Bruno Martelli and Stefano Riolo

Geometry & Topology 22 (2018) 1647–1716
Abstract

We introduce and study some deformations of complete finite-volume hyperbolic four-manifolds that may be interpreted as four-dimensional analogues of Thurston’s hyperbolic Dehn filling.

We construct in particular an analytic path of complete, finite-volume cone four-manifolds ${M}_{t}$ that interpolates between two hyperbolic four-manifolds ${M}_{0}$ and ${M}_{1}$ with the same volume $\frac{8}{3}{\pi }^{2}$. The deformation looks like the familiar hyperbolic Dehn filling paths that occur in dimension three, where the cone angle of a core simple closed geodesic varies monotonically from $0$ to $2\pi$. Here, the singularity of ${M}_{t}$ is an immersed geodesic surface whose cone angles also vary monotonically from $0$ to $2\pi$. When a cone angle tends to $0$ a small core surface (a torus or Klein bottle) is drilled, producing a new cusp.

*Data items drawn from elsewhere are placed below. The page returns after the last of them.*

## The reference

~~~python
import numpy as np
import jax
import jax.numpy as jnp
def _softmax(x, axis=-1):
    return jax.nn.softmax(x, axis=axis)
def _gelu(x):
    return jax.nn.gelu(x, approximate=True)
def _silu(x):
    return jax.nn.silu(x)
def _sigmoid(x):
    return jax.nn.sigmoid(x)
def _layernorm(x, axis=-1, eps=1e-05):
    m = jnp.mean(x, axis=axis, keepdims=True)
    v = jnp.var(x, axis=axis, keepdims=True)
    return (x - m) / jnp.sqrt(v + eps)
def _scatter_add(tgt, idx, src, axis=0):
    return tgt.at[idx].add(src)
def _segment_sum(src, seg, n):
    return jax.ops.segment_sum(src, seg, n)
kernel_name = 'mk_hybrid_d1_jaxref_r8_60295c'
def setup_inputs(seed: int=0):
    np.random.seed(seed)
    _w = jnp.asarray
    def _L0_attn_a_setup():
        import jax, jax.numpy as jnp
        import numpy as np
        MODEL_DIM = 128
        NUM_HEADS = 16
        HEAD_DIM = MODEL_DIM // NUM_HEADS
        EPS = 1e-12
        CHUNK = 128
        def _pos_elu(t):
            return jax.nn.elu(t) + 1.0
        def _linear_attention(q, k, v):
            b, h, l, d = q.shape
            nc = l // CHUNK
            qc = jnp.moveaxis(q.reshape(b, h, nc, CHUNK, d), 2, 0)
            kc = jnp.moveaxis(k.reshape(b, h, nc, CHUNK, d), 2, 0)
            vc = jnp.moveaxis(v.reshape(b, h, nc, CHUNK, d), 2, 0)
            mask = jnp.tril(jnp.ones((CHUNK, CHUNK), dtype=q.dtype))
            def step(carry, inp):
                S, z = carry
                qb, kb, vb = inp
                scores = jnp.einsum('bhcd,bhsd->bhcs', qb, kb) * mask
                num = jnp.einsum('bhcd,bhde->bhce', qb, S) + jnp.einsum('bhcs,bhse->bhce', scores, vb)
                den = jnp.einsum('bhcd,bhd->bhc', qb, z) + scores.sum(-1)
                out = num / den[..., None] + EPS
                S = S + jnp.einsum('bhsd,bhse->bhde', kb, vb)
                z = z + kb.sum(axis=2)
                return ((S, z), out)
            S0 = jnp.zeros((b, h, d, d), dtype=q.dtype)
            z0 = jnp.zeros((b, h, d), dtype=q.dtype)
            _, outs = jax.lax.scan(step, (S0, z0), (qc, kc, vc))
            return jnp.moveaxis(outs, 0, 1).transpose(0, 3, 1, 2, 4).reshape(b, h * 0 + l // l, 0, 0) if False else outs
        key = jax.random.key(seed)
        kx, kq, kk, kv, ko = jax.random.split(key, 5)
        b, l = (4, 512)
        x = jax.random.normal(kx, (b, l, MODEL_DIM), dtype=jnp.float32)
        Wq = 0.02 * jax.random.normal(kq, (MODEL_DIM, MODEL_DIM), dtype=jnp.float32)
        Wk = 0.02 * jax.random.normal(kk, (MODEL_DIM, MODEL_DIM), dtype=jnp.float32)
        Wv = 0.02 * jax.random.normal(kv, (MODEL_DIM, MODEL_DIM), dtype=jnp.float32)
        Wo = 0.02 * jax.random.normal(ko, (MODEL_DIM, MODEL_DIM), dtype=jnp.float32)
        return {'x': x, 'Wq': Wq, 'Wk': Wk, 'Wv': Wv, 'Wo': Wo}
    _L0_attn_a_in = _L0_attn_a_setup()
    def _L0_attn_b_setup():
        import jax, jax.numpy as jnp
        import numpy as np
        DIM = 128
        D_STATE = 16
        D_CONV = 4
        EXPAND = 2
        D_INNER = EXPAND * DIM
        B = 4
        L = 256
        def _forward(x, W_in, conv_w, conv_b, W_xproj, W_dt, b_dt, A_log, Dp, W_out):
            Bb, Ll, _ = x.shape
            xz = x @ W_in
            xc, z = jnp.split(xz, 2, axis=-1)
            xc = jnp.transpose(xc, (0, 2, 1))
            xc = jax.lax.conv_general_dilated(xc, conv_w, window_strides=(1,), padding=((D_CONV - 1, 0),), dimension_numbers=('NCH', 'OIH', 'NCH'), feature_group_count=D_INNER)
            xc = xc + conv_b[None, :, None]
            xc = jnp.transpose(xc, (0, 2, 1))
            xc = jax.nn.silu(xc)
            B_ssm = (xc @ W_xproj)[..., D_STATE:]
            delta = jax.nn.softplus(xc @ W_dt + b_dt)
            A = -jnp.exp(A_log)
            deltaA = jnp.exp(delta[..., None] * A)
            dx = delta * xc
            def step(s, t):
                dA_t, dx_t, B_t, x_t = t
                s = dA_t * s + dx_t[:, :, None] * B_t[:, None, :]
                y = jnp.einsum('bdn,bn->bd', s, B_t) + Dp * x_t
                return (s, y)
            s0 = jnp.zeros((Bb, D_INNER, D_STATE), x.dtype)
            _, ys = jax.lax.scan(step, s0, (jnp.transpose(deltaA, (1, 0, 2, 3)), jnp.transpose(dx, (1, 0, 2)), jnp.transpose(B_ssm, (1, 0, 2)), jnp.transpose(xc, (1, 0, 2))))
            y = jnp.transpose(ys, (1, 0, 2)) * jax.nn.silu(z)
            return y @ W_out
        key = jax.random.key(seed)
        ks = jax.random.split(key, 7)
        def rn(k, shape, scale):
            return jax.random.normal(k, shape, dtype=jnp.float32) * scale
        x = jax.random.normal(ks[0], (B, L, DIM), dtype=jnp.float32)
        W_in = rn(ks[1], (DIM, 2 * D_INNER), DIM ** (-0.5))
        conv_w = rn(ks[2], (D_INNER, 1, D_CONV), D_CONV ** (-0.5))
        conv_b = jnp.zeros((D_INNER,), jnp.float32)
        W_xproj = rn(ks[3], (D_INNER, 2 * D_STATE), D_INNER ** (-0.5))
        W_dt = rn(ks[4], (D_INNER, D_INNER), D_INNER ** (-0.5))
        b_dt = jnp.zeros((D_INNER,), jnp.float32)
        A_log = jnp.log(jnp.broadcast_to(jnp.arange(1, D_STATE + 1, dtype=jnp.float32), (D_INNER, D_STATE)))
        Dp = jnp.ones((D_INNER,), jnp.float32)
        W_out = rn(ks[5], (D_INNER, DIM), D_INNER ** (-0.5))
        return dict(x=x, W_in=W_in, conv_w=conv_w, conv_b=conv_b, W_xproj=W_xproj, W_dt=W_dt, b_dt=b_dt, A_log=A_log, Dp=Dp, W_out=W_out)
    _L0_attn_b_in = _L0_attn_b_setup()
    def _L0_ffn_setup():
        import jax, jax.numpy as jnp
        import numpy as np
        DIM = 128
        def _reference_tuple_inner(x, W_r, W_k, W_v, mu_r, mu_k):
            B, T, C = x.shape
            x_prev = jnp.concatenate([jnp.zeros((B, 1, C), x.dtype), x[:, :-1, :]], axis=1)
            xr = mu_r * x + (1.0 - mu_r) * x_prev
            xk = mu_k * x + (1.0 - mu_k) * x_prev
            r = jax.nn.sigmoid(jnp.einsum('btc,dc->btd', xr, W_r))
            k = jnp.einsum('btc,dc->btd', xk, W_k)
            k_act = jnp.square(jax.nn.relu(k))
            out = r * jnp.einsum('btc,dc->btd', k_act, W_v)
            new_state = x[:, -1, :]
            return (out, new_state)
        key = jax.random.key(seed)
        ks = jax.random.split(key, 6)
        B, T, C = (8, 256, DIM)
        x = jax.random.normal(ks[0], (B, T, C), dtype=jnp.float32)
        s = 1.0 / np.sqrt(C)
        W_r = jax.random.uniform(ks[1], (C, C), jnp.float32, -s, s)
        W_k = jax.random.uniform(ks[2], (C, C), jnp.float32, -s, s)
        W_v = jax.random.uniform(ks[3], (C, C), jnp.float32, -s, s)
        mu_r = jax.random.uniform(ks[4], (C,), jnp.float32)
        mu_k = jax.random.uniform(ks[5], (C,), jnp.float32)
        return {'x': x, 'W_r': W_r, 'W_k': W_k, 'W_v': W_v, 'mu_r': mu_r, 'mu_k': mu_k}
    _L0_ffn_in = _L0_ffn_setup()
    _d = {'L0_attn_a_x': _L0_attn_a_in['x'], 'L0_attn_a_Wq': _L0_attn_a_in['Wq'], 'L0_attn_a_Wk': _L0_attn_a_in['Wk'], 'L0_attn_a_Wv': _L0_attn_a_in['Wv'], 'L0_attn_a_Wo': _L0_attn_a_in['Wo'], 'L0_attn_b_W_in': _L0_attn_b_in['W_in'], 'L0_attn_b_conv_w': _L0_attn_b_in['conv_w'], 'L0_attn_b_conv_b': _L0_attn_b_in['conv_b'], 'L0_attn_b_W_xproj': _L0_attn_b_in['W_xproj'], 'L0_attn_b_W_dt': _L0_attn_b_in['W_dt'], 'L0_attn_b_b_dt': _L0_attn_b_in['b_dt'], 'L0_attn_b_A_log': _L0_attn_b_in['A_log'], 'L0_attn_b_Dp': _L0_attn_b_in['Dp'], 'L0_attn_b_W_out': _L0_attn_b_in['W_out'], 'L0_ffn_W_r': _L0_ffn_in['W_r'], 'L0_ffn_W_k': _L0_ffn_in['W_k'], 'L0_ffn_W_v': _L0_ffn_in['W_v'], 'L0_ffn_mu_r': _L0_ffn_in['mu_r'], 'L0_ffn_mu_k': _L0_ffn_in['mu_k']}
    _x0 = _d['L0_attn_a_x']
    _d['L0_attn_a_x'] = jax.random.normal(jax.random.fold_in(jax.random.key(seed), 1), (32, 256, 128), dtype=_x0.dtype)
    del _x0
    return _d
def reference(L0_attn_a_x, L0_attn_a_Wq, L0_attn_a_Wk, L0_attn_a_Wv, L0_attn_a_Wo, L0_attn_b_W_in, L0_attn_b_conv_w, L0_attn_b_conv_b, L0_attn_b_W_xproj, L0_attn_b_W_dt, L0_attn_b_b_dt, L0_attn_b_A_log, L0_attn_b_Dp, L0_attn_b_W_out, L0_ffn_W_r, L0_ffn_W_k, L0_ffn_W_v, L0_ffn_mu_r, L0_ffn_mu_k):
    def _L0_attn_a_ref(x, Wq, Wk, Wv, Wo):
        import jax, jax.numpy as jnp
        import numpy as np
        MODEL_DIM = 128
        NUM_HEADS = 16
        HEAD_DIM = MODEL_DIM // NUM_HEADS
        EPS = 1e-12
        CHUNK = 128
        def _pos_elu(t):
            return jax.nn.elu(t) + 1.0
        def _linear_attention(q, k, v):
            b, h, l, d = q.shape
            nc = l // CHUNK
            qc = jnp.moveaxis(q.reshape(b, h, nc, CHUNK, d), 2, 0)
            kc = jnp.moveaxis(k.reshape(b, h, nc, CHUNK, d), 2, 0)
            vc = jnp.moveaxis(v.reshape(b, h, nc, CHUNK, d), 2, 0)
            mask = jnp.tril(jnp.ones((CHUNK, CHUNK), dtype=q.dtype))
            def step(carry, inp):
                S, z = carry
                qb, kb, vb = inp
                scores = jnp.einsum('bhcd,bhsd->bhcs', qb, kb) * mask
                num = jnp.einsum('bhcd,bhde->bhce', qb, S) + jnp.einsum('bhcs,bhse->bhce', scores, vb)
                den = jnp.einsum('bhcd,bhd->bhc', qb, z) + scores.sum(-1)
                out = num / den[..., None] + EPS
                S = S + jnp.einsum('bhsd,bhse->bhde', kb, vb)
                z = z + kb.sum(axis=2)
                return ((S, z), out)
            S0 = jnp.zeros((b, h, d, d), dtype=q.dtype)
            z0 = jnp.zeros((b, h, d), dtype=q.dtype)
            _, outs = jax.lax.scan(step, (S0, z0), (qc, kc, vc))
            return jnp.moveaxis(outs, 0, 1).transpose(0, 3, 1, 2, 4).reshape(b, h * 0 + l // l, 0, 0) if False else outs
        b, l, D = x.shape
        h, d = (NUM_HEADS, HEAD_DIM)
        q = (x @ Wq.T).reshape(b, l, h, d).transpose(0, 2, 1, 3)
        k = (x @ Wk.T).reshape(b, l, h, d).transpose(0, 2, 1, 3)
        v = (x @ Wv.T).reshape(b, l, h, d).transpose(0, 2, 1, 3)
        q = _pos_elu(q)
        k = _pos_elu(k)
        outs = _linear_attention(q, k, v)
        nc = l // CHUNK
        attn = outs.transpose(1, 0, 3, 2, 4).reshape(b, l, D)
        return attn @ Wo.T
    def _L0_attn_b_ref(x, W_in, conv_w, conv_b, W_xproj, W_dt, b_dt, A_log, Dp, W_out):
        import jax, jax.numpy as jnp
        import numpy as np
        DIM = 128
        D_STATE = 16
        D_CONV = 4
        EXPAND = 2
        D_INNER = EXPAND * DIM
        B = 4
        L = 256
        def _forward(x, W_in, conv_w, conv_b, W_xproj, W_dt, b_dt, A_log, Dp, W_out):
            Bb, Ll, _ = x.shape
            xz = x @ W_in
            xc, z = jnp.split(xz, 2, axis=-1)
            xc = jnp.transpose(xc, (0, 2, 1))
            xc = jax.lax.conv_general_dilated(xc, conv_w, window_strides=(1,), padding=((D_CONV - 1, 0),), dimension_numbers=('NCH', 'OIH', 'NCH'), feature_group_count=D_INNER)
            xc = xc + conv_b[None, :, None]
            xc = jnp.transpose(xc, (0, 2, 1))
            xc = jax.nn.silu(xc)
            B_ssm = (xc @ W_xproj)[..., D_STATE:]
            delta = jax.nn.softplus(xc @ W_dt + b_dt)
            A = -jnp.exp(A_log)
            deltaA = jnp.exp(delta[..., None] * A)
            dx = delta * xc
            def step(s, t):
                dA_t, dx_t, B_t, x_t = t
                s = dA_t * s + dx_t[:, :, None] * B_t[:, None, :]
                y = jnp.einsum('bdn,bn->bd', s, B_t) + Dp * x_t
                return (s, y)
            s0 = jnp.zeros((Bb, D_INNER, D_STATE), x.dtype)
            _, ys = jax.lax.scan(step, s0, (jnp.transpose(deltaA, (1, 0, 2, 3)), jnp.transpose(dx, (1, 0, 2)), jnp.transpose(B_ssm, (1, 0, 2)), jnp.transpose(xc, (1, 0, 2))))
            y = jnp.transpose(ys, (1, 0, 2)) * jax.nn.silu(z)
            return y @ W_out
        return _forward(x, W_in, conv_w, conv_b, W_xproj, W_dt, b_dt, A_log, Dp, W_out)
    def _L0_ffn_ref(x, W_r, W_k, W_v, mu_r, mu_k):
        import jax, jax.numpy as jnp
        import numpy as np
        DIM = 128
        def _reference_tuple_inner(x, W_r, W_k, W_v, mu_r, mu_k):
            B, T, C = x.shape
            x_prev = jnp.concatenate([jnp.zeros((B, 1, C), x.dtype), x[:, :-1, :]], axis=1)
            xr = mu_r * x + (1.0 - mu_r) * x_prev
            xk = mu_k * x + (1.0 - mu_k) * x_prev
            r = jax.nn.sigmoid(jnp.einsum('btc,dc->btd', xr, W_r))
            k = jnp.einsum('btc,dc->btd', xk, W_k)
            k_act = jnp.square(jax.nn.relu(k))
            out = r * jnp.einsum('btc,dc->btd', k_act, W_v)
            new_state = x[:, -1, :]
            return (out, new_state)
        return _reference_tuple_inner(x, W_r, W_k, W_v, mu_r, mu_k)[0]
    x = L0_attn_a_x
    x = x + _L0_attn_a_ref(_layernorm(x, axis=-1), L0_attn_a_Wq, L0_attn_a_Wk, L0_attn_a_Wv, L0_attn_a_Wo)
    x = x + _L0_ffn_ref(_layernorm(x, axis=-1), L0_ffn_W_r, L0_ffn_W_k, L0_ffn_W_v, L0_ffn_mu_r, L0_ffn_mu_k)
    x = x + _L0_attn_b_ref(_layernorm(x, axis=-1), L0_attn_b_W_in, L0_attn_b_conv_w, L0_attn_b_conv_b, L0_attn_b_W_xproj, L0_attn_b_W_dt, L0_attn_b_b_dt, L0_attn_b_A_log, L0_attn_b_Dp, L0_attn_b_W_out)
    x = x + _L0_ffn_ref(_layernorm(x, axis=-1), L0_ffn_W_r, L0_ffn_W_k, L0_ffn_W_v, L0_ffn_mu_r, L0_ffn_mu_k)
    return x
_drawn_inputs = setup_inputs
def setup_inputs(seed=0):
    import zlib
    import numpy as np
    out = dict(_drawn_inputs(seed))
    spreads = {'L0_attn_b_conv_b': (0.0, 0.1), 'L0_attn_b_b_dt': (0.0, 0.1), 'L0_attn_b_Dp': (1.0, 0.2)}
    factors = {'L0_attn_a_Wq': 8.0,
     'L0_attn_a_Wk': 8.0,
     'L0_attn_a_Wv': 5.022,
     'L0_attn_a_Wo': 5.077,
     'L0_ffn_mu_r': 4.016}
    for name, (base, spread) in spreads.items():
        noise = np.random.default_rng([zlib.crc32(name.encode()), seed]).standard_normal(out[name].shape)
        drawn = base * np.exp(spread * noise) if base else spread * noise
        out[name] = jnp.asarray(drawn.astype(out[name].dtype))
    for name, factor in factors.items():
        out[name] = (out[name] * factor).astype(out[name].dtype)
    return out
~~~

We show that various instances of hyperbolic Dehn fillings may arise, including one case where a degeneration occurs when the cone angles tend to $2\pi$, like in the famous figure-eight knot complement example.

The construction makes an essential use of a family of four-dimensional deforming hyperbolic polytopes recently discovered by Kerckhoff and Storm.

Keywords
hyperbolic $4$–manifolds, cone manifolds, Dehn filling
Primary: 57M50